Un tournant dans le débat sur la fin de vie
Les députés ont franchi une étape significative dans le débat sur l'aide à mourir en adoptant, ce lundi 23 février 2026, un amendement qui modifie substantiellement le dispositif initial. Ce texte controversé permet désormais à un patient demandant l'aide à mourir de choisir de confier à un soignant l'administration de la substance létale, plutôt que de devoir se l'administrer lui-même.

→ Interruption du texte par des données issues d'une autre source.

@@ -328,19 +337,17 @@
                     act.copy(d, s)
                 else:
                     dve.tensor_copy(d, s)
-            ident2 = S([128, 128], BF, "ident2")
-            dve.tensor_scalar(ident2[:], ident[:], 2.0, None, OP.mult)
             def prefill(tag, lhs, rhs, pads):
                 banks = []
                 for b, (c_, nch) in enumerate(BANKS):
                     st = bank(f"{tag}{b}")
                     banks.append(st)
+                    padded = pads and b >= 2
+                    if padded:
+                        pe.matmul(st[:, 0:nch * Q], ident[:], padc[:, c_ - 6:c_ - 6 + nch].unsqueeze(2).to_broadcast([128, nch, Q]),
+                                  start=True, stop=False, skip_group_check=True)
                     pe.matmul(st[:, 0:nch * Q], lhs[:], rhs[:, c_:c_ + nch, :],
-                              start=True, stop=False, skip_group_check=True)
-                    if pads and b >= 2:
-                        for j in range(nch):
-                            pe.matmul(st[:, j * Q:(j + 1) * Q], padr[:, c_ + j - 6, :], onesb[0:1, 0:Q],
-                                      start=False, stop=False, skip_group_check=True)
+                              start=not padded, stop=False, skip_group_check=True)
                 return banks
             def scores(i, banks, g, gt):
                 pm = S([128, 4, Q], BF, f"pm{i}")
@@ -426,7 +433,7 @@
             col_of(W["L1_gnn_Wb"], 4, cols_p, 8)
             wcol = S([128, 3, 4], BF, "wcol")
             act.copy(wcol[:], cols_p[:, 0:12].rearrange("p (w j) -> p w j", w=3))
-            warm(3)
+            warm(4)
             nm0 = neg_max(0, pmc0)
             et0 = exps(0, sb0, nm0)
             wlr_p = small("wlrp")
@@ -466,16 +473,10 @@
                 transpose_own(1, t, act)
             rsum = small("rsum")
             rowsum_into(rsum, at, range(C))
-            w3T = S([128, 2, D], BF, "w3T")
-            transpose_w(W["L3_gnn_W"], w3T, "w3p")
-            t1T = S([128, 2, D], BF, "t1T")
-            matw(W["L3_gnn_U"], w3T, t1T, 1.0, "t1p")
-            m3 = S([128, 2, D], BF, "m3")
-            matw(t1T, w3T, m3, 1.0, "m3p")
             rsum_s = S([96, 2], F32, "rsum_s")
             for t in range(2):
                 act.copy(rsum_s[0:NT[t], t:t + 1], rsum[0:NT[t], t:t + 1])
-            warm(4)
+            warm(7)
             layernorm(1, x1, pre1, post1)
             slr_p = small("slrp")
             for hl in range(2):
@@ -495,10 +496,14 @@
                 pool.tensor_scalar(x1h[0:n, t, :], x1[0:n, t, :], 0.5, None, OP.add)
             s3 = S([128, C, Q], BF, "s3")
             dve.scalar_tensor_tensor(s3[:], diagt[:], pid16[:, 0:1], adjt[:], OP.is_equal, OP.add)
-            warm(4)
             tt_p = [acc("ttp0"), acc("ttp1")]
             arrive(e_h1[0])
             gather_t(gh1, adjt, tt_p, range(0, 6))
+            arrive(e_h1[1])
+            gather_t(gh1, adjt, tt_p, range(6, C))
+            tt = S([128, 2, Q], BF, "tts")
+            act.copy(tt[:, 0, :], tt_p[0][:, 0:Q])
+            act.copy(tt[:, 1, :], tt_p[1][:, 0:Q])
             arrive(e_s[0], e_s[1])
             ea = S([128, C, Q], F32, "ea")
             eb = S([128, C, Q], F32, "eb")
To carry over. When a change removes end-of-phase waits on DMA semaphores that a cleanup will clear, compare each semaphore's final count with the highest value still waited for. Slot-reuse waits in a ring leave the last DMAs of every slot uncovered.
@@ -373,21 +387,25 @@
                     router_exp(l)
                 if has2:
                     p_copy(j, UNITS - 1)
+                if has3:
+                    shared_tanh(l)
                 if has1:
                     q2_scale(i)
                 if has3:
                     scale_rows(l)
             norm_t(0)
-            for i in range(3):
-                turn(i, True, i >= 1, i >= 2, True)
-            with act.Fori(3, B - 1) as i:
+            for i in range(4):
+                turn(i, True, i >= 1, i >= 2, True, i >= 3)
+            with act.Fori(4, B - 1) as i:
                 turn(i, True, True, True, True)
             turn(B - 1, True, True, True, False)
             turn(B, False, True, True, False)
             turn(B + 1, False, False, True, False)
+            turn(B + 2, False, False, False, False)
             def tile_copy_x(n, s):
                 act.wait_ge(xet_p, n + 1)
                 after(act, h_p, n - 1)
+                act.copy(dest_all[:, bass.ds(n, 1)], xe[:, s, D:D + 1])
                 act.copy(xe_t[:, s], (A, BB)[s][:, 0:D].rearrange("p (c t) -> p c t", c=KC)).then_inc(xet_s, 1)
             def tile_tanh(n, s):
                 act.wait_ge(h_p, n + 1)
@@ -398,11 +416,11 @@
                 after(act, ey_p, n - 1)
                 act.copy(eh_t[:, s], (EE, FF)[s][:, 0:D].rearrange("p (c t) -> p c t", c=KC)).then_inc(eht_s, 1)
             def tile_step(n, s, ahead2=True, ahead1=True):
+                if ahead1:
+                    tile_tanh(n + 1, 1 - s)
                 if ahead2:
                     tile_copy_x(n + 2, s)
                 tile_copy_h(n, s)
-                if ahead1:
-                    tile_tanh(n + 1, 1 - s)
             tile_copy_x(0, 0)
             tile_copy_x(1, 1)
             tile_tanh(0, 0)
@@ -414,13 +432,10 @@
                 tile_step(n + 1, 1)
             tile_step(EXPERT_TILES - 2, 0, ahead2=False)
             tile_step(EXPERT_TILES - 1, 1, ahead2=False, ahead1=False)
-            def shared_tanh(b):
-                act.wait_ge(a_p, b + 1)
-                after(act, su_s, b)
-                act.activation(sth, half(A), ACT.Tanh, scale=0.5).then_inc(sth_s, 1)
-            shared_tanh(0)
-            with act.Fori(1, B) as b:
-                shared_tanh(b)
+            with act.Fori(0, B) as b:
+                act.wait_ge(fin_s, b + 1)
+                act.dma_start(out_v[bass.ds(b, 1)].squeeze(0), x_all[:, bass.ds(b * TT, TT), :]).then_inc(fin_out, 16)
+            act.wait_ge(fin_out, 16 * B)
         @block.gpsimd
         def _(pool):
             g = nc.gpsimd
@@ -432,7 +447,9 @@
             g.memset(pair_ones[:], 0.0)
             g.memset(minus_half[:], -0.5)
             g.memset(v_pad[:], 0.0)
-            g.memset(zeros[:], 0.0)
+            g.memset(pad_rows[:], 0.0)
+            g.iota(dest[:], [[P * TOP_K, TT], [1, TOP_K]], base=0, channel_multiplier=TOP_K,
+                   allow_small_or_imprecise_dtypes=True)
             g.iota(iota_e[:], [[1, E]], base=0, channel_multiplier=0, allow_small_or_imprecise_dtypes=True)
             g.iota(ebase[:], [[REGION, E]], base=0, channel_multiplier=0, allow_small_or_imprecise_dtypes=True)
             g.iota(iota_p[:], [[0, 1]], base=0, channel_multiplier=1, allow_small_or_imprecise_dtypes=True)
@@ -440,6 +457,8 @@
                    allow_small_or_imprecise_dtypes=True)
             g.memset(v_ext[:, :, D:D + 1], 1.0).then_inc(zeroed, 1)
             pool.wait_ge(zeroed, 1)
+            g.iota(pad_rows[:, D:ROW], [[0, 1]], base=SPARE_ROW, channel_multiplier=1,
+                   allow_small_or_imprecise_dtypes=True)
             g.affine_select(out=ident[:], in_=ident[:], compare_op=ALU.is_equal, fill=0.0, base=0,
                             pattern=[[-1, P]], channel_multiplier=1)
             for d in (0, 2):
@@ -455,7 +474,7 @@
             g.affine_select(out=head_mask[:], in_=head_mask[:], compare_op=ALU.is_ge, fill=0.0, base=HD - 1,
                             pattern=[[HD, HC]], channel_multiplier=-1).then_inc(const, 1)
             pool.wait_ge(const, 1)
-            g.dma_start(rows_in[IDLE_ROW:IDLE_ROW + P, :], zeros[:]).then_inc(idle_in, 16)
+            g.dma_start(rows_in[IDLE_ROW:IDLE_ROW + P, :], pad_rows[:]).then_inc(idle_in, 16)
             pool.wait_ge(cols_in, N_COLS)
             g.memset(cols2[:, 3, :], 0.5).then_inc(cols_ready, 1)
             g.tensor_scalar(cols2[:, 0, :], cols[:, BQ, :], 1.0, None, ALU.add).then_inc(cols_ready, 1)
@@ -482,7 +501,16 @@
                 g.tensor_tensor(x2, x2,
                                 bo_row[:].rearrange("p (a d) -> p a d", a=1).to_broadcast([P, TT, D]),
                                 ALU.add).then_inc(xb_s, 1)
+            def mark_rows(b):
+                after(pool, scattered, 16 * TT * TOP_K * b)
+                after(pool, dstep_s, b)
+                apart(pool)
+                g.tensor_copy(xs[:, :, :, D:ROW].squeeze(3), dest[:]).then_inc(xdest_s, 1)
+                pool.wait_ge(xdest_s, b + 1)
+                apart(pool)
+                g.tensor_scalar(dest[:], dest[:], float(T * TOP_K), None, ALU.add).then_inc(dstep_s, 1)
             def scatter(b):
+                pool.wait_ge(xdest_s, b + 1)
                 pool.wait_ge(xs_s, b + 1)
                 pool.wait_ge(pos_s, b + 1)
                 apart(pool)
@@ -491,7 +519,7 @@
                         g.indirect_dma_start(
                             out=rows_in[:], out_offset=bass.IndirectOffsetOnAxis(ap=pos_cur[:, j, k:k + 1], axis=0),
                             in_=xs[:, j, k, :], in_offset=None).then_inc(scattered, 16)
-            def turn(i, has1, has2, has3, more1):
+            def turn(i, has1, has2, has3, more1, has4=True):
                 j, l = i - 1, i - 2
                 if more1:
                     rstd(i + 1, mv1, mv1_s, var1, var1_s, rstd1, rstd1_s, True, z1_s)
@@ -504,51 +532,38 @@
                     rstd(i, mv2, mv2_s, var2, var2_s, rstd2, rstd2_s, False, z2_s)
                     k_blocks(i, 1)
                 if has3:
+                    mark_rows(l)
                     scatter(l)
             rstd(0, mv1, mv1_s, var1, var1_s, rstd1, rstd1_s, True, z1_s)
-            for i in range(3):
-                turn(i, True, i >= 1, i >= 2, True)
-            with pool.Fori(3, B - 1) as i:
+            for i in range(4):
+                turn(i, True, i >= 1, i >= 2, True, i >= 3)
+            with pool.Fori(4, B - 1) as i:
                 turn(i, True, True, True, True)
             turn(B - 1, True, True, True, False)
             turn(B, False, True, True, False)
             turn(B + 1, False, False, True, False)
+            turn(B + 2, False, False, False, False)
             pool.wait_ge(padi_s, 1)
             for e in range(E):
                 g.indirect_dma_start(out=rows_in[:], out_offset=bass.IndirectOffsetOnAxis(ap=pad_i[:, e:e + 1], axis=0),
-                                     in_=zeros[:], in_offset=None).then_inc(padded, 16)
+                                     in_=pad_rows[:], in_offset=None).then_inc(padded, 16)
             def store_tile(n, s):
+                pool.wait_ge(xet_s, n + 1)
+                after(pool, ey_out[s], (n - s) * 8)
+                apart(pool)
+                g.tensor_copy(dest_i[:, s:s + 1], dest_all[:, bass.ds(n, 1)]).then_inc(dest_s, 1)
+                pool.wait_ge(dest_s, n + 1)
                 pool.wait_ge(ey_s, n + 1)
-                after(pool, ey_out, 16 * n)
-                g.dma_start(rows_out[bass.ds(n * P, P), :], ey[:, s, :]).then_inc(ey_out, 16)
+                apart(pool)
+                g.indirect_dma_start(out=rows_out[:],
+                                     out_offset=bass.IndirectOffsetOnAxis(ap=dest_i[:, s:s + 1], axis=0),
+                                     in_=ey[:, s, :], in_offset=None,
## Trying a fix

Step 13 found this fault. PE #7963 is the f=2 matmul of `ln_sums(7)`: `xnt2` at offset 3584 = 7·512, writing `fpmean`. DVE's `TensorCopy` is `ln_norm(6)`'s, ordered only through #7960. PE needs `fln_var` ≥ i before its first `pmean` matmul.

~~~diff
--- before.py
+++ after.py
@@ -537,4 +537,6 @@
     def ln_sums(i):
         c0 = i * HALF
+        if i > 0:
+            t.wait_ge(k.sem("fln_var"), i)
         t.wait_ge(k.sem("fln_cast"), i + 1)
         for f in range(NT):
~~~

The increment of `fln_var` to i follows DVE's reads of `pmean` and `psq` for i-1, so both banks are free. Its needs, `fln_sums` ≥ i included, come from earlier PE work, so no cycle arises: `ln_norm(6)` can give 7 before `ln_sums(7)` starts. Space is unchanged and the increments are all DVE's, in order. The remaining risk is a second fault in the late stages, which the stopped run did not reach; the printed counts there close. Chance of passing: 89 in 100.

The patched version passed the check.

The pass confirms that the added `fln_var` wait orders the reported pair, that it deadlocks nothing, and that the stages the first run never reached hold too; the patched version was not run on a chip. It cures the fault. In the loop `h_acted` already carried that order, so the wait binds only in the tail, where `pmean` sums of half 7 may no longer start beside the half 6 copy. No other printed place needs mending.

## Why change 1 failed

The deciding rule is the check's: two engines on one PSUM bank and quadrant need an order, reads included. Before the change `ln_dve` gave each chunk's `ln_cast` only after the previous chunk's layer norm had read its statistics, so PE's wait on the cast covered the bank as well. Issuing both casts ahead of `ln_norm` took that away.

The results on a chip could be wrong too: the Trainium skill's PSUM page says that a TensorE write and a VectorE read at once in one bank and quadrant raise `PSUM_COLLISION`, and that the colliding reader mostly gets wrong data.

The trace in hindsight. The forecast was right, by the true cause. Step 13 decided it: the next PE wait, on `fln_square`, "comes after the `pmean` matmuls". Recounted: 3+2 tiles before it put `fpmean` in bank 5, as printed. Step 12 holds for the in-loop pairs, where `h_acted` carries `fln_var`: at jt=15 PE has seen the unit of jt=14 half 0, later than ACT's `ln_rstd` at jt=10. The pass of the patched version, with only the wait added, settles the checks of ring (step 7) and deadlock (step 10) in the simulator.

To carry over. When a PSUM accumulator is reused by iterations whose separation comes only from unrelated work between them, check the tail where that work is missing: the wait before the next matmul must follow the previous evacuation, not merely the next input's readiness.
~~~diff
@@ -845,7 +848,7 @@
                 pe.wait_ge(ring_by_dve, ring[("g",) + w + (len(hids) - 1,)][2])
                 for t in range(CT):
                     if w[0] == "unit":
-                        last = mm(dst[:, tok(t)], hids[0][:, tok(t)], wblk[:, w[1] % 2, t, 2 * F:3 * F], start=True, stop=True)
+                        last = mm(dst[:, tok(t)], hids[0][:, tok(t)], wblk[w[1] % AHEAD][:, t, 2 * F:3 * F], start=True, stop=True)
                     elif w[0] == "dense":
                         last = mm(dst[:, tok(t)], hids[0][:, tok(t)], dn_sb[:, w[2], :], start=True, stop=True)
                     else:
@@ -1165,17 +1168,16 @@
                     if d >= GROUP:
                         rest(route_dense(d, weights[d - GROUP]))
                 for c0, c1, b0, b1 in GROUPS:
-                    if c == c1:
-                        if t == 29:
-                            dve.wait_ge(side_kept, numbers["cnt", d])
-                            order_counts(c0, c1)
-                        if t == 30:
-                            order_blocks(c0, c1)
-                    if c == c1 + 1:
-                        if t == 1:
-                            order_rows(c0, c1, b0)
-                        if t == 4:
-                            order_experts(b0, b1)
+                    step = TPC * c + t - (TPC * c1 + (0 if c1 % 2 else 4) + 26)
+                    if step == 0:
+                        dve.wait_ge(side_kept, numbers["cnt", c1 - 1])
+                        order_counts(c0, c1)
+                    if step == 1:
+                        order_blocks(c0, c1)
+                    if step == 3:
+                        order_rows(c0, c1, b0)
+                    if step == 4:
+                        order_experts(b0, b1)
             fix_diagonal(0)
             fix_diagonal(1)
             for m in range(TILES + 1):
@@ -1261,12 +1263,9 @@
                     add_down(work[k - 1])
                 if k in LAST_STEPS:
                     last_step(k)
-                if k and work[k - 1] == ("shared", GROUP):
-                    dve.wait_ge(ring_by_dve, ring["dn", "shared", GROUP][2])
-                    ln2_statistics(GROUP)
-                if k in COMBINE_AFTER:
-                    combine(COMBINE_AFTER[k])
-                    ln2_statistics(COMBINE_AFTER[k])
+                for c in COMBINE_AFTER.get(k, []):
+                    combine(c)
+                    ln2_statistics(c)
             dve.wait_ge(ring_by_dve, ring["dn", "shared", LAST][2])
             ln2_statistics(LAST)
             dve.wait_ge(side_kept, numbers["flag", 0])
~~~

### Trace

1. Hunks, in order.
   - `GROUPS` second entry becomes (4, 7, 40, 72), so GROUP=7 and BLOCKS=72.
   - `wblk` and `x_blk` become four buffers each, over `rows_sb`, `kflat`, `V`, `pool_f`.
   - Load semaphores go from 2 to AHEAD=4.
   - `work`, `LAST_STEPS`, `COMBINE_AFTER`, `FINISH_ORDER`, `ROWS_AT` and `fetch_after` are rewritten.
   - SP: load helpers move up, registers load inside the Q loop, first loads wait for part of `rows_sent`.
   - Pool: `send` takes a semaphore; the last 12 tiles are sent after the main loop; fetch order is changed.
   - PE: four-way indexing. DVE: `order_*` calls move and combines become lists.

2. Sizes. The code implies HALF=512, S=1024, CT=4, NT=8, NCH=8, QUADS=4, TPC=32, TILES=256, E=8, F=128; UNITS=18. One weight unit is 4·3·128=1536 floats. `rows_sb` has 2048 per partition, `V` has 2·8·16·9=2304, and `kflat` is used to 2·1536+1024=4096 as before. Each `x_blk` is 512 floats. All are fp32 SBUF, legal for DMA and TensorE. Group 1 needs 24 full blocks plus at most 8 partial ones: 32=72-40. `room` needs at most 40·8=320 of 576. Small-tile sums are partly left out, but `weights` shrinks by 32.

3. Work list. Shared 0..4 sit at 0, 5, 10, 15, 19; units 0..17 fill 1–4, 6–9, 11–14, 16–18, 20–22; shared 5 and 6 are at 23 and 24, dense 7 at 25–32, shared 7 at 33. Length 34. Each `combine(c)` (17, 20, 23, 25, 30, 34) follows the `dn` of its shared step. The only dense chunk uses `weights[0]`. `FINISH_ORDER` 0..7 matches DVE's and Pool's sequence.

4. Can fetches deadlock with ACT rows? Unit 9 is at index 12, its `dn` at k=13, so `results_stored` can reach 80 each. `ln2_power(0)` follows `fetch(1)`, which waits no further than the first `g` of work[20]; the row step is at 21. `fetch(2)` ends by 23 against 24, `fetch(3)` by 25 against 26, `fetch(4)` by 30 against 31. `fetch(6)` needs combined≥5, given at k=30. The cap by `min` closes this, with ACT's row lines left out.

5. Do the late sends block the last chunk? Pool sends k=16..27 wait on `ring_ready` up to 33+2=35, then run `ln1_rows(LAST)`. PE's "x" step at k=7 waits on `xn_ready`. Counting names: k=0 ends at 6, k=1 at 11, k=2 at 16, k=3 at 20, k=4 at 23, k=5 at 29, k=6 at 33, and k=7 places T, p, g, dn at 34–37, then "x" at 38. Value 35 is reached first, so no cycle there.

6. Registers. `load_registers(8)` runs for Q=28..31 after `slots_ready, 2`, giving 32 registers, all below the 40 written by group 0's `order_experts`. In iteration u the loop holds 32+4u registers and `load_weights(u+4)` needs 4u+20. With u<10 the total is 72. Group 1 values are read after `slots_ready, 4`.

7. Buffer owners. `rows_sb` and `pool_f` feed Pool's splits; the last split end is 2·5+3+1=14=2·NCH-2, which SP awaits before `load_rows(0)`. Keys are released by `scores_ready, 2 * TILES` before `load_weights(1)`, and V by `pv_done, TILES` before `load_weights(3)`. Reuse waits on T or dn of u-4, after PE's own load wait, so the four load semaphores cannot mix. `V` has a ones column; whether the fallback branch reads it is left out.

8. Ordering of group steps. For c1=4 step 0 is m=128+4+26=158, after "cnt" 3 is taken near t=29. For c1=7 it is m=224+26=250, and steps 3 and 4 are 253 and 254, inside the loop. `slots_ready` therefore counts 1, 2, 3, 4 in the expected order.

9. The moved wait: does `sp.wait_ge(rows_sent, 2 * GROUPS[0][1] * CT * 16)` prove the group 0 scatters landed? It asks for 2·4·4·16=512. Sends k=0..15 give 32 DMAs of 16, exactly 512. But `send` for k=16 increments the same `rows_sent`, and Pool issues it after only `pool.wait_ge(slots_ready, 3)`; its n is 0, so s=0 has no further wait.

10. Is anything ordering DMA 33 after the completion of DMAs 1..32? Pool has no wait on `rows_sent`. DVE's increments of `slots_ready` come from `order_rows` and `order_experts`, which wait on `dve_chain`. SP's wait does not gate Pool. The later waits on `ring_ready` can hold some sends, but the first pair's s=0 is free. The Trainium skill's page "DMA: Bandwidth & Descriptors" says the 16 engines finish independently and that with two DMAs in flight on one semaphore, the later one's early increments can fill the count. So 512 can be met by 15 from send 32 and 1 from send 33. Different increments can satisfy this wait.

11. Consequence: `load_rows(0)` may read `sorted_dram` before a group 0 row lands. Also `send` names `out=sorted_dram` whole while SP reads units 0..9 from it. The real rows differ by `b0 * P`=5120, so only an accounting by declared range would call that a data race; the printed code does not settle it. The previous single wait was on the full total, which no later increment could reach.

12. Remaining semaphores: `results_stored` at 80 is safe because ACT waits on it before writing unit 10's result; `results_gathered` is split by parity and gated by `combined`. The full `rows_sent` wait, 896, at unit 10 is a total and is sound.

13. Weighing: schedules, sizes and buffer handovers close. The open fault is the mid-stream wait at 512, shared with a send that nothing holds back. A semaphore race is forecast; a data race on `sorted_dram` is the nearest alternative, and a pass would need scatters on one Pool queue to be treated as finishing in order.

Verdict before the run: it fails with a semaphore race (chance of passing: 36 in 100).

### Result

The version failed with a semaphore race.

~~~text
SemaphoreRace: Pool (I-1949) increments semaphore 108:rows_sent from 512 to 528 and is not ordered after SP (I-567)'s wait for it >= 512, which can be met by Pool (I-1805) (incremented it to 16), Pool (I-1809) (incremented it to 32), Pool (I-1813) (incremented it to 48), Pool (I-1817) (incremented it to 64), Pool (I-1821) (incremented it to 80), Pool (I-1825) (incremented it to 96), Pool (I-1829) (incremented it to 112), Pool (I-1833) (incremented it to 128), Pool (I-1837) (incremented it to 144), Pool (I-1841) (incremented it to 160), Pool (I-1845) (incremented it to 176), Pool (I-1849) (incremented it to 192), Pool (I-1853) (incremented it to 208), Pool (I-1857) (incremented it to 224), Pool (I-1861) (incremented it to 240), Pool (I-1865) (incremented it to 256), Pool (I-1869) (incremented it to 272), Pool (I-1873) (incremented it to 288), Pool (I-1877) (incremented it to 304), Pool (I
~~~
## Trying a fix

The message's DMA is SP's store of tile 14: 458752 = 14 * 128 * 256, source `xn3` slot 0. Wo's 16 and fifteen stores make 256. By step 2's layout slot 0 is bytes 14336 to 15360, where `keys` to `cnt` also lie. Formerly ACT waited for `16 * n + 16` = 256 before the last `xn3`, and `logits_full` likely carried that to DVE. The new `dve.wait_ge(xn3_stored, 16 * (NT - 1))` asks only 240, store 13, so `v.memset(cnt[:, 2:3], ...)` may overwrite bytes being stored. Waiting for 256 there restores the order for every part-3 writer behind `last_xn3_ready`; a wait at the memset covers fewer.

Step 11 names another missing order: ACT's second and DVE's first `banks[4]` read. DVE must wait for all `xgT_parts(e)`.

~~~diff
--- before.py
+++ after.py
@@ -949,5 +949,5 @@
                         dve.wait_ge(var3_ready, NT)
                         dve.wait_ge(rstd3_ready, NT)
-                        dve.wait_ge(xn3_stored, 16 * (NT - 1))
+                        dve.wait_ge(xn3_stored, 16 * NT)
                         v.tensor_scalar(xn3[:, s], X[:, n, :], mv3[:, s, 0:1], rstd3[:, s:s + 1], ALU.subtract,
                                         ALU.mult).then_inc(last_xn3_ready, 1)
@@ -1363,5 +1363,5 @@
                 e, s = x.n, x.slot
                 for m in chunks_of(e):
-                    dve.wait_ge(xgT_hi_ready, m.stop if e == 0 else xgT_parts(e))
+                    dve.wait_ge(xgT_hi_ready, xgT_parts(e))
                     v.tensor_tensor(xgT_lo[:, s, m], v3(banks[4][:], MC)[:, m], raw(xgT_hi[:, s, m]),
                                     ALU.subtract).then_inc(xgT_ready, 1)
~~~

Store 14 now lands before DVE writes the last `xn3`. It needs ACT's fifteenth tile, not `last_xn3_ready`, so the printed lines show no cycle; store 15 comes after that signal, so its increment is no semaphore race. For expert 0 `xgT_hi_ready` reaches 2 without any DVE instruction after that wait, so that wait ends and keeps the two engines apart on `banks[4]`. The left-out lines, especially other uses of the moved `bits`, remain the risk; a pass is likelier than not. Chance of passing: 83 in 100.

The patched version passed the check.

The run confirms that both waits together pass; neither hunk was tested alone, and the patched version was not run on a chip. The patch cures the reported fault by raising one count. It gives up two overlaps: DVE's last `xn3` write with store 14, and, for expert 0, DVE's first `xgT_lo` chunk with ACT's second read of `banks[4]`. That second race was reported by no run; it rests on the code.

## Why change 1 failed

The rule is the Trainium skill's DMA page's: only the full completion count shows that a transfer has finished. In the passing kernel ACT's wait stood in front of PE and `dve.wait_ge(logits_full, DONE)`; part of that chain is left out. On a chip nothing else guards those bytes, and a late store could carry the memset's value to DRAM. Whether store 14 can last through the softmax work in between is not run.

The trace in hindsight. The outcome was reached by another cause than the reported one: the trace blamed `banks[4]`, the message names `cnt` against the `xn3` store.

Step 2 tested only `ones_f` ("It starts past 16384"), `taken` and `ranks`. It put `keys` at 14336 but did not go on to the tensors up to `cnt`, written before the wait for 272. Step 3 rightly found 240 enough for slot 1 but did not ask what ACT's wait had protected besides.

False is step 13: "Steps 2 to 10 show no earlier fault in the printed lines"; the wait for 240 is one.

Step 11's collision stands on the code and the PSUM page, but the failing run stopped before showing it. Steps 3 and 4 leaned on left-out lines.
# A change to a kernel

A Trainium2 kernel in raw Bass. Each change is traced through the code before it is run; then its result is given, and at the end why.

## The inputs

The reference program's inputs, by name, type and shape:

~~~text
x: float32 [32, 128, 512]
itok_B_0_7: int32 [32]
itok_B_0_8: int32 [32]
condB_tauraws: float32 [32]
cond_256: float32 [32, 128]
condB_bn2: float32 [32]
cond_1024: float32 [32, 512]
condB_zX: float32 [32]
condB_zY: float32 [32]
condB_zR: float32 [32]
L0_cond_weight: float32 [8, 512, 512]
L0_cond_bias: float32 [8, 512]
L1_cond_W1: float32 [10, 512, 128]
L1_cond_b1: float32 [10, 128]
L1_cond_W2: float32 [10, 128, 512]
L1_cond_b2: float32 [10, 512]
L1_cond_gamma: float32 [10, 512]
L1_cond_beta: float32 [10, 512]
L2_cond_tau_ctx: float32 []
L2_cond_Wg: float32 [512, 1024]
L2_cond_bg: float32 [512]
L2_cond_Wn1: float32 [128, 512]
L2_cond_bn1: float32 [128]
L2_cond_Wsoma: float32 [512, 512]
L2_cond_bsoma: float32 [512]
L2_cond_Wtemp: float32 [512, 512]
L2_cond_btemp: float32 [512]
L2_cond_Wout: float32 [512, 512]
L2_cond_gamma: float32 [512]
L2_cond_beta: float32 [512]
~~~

Un vote serré malgré les oppositions
L'amendement a été adopté par 57 voix contre 51, malgré l'opposition ferme du gouvernement et d'Olivier Falorni, l'auteur même de la proposition de loi initiale. Ce vote représente un changement majeur par rapport au texte adopté en première lecture en mai dernier, qui reposait sur le principe du suicide assisté où le malade devait s'administrer lui-même le produit.
Une évolution vers l'euthanasie active
Dans la version initiale, l'euthanasie n'était envisagée qu'à titre exceptionnel, uniquement lorsque la personne "n'est physiquement pas en mesure" de se l'administrer elle-même. Cet amendement, défendu par des députés de gauche mais aussi de Renaissance et du groupe Liot, élargit considérablement cette possibilité en permettant la délégation du geste à un professionnel de santé.
Des positions divergentes au sein de l'Assemblée
La députée écologiste Sandrine Rousseau a vigoureusement défendu cette évolution, mettant en avant le libre choix du patient. "C'est une manière de libérer son esprit, d'être serein au moment de l'administration, de ne pas avoir peur de faire le mauvais geste", a-t-elle argumenté, soulignant que cela permettait au patient de se concentrer "sur l'amour de ses proches ou cette vie que l'on quitte" plutôt que sur le geste technique.
Olivier Falorni, bien que personnellement favorable à cette possibilité, a exprimé ses craintes quant à l'équilibre global du texte. Il a estimé que cette évolution risquait de fragiliser le consensus et de compromettre l'obtention d'une majorité lors du vote solennel prévu mardi.
L'opposition du gouvernement et de la droite
La ministre de la Santé, Stéphanie Rist, a fermement défendu l'autonomie comme "philosophie" fondamentale du texte. "Sans cette auto-administration, le sens du texte sera transformé", a-t-elle prévenu, exprimant ses réserves sur cette dérive vers une forme d'euthanasie active.
Du côté de l'opposition, le député LR Patrick Hetzel a dénoncé "une véritable dérive qui est en train, au fil des amendements, de s'installer". Farouche opposant au texte dans son ensemble, il a espéré que cette évolution aurait "une incidence" sur le vote de certains députés lors du scrutin final.
Un processus législatif complexe
Il s'agit du troisième amendement de ce type adopté récemment, deux textes comparables ayant déjà été votés la semaine dernière lors de l'examen des premiers articles. Comme pour les précédents, une seconde délibération a été demandée, qui interviendra à la fin de l'examen de la proposition de loi, juste avant le vote solennel prévu mardi.
Cette évolution législative intervient dans un contexte de débat national intense sur la fin de vie, après des semaines de discussions parlementaires et citoyennes. Le texte final, qui pourrait profondément modifier les pratiques médicales et les droits des patients en fin de vie, sera soumis à un vote décisif dans les prochains jours.